O artista deve ser tão objectivo quanto o homem da ciência, no sentido de que deve pensar no espectador apenas para apresentar-lhe o belo ou o bem-feito, assim como o homem da ciência pensa em seu ouvinte apenas em para lhe apresentar com a verdade. Os construtores da catedral não abrigavam a nenhum tipo de tese. Eles eram, na bela frase de Dulac, “homens inconscientes de si mesmos”. Eles não queriam demonstrar a propriedade do dogma cristão nem sugerir por algum artifício uma emoção cristã. Eles até pensaram muito menos em fazer um belo trabalho do que em fazer um bom trabalho. Eles eram homens de fé e, como eram, trabalharam. O trabalho deles revelou a verdade de Deus, mas sem fazê-lo intencionalmente e por não fazê-lo intencionalmente. (https://maritain.nd.edu/jmc/etext/art7.htm). Não se pode dizer o mesmo do sucesso e do lucro de obras recentes: “essas obras deram lucro, mas sem fazê-lo intencionalmente e por não fazê-lo intencionalmente”?

[v] Upper Echelon Gaming, ‘The Extreme Dangers of Digital Products’ (https://youtu.be/dC3vosu3Bos)



[vi] https://www.forbes.com/sites/paultassi/2020/01/17/google-stadia-needs-its-free-tier-immediately-as-its-numbers-continue-to-fall/

[vii] https://www.videogameschronicle.com/news/its-hard-to-say-if-game-pass-helped-outer-worlds-says-take-two/

[viii] https://www.theverge.com/2020/2/11/21133793/nvidia-geforce-now-no-more-activision-blizzard-games-carriage

[ix] https://webcache.googleusercontent.com/search?q=cache:vdxAyb32hP4J:https://www.forbes.com/sites/davidthier/2020/02/05/why-microsoft-doesnt-think-sony-and-playstation-are-the-real-competition-for-xbox/+&cd=1&hl=en&ct=clnk&gl=ca

Comentários

Esta é uma forma de ver as coisas. De forma alguma poderemos afirmar com toda a certeza que é a correcta, mas é uma que é bem argumentada, e uma que, a comprovar-se, terá sérias consequências no gaming. Acima de tudo, é uma que, para quem realmente gosta do gaming, deve temer.



A realidade é que a própria industria mostra receio, e é realidade também que o streaming existe desde há alguns anos. Os resultados de quem está nesses serviços, foram até hoje desastrosos. Fechos, falências, e insucesso foram a tónica dominante. Um cenário que se pode alterar com as melhorias que se prevêem vir a existir no futuro.

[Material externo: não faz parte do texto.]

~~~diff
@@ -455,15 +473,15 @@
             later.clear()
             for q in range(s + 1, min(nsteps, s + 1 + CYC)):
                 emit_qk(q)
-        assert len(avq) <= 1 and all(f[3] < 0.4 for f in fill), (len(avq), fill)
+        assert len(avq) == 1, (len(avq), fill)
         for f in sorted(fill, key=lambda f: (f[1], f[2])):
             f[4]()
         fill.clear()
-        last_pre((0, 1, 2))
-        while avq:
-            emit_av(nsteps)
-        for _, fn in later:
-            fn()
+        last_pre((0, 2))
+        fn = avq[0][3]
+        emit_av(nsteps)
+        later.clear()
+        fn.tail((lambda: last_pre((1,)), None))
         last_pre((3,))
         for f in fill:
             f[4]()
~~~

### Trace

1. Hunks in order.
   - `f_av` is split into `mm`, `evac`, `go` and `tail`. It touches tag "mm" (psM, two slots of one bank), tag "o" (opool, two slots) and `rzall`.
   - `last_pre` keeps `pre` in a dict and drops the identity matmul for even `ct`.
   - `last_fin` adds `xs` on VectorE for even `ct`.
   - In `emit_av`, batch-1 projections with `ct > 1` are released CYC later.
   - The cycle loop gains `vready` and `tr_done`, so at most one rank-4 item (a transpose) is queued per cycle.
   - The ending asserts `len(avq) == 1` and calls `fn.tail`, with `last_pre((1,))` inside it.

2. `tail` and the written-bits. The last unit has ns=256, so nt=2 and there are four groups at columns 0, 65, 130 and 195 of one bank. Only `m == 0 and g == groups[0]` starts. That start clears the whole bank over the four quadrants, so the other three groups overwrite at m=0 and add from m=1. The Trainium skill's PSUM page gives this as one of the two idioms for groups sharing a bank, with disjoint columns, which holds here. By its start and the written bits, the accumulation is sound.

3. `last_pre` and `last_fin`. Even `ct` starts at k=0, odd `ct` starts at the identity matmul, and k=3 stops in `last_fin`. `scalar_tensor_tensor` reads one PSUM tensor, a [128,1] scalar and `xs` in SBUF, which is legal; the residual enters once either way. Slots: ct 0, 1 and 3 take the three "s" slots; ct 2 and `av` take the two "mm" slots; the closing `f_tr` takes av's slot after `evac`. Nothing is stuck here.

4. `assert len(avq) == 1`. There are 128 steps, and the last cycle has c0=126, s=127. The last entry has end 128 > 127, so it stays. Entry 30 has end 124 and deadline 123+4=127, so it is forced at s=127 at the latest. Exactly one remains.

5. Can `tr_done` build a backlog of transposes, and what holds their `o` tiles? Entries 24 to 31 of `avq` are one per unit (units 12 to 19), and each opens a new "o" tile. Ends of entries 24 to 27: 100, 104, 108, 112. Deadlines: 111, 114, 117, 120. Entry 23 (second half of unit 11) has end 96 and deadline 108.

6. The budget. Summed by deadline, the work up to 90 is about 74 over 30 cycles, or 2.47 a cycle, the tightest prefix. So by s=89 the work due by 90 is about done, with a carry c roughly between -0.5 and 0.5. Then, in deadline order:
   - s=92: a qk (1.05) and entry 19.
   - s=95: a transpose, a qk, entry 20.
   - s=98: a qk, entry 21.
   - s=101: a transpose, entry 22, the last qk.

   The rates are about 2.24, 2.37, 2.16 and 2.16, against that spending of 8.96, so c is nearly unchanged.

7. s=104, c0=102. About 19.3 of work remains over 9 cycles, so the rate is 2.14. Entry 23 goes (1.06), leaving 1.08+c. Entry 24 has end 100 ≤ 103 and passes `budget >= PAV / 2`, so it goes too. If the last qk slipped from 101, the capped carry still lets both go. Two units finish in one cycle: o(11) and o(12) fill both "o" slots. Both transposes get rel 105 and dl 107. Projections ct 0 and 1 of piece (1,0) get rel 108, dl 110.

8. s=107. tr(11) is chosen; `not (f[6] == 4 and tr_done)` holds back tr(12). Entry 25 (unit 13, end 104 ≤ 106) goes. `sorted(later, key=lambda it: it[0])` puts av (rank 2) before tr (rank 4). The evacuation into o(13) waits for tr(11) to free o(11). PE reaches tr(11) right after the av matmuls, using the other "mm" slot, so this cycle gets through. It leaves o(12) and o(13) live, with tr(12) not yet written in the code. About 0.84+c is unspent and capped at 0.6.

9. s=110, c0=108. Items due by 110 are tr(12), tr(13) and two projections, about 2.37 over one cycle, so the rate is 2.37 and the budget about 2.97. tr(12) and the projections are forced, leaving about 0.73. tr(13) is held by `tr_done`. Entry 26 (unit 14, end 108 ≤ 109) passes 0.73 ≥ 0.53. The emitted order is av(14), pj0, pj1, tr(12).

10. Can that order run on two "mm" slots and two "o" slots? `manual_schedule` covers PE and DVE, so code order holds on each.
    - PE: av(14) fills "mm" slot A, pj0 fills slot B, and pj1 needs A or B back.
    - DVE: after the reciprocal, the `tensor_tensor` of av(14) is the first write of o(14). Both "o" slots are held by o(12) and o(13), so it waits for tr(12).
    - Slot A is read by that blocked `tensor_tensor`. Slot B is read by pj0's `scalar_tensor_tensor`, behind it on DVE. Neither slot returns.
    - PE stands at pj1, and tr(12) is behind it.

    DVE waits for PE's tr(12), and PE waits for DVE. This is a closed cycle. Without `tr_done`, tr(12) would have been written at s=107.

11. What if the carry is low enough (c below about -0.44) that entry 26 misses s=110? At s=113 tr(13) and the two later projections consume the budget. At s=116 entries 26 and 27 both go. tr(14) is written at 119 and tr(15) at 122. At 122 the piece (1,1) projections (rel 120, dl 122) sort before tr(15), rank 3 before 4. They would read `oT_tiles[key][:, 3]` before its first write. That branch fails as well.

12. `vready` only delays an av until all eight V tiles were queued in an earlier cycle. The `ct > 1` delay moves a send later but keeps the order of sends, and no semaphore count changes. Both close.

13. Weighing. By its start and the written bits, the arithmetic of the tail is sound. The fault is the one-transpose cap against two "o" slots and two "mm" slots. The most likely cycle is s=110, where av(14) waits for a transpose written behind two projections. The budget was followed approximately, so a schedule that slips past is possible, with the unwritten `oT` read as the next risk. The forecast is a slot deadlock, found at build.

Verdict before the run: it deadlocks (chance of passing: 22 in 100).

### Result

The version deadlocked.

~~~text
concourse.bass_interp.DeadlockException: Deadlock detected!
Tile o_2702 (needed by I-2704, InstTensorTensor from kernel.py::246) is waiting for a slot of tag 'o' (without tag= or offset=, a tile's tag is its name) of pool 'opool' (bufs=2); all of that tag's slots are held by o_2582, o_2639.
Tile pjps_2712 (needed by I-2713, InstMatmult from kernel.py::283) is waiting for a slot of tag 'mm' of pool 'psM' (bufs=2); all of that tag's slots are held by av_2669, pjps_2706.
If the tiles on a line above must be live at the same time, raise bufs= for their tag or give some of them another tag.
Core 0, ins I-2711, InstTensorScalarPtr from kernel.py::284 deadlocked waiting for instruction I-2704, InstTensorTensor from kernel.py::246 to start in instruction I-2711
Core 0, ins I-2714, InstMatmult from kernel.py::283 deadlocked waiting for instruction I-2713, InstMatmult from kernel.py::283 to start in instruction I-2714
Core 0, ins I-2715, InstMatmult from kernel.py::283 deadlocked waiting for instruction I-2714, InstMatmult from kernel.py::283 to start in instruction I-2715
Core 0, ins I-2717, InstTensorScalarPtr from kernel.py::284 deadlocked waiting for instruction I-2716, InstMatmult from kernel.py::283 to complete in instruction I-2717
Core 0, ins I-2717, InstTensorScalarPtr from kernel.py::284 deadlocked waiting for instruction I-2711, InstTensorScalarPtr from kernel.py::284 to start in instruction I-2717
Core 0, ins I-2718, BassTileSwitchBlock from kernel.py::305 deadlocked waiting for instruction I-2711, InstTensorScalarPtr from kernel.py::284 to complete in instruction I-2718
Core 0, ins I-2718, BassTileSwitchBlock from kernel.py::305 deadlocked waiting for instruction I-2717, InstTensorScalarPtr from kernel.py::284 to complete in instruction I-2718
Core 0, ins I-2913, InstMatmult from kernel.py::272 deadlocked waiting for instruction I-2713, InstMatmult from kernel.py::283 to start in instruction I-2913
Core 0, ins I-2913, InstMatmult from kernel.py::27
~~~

Mas o grande problema do streaming não é a questão técnica. O grande problema do streaming surge exactamente se a questão técnica for superada e a qualidade do ofertado se aproximar da qualidade do jogo local. Aí é que a questão dos pagamentos mensais levanta problemas. A divisão da receita por dezenas ou centenas de empresas, dando meros cêntimos a cada uma não permite a recuperação rápido dos investimentos, limitando a aposta no que pode ser feito. A qualidade dos jogos decairá por consequência, e os videojogos, tal como os conhecemos desaparecerão. Entraremos num mercado de jogos de consumo rápido, superficiais, e em tudo semelhante ao que vemos atualmente no mercado móvel.

E tudo isto devido a uma vontade extrema das empresas de alcançar um mercado maior. Algo que como este artigo refere, nem sequer é preciso, pois Fortnite alcançou esses mercados todos sem a necessidade da criação de uma plataforma que coloque em causa tudo o que existe actualmente.

Da parte que me toca, não é o futuro que me agrada. Não é que goste de pagar 70 euros por um jogo. São caros, muito caros! Mas o certo é que não só possuo a alternativa para os comprar mais baratos (usados, ou com algum tempo de mercado), como sei que desta forma, continuarão a sair em qualidade e quantidade grandes títulos que me interessam jogar.

É por isso um mal que vem por bem. E algo que, na parte que me toca, não quero alterar, especialmente dada a qualidade de jogos como os que tive nesta geração.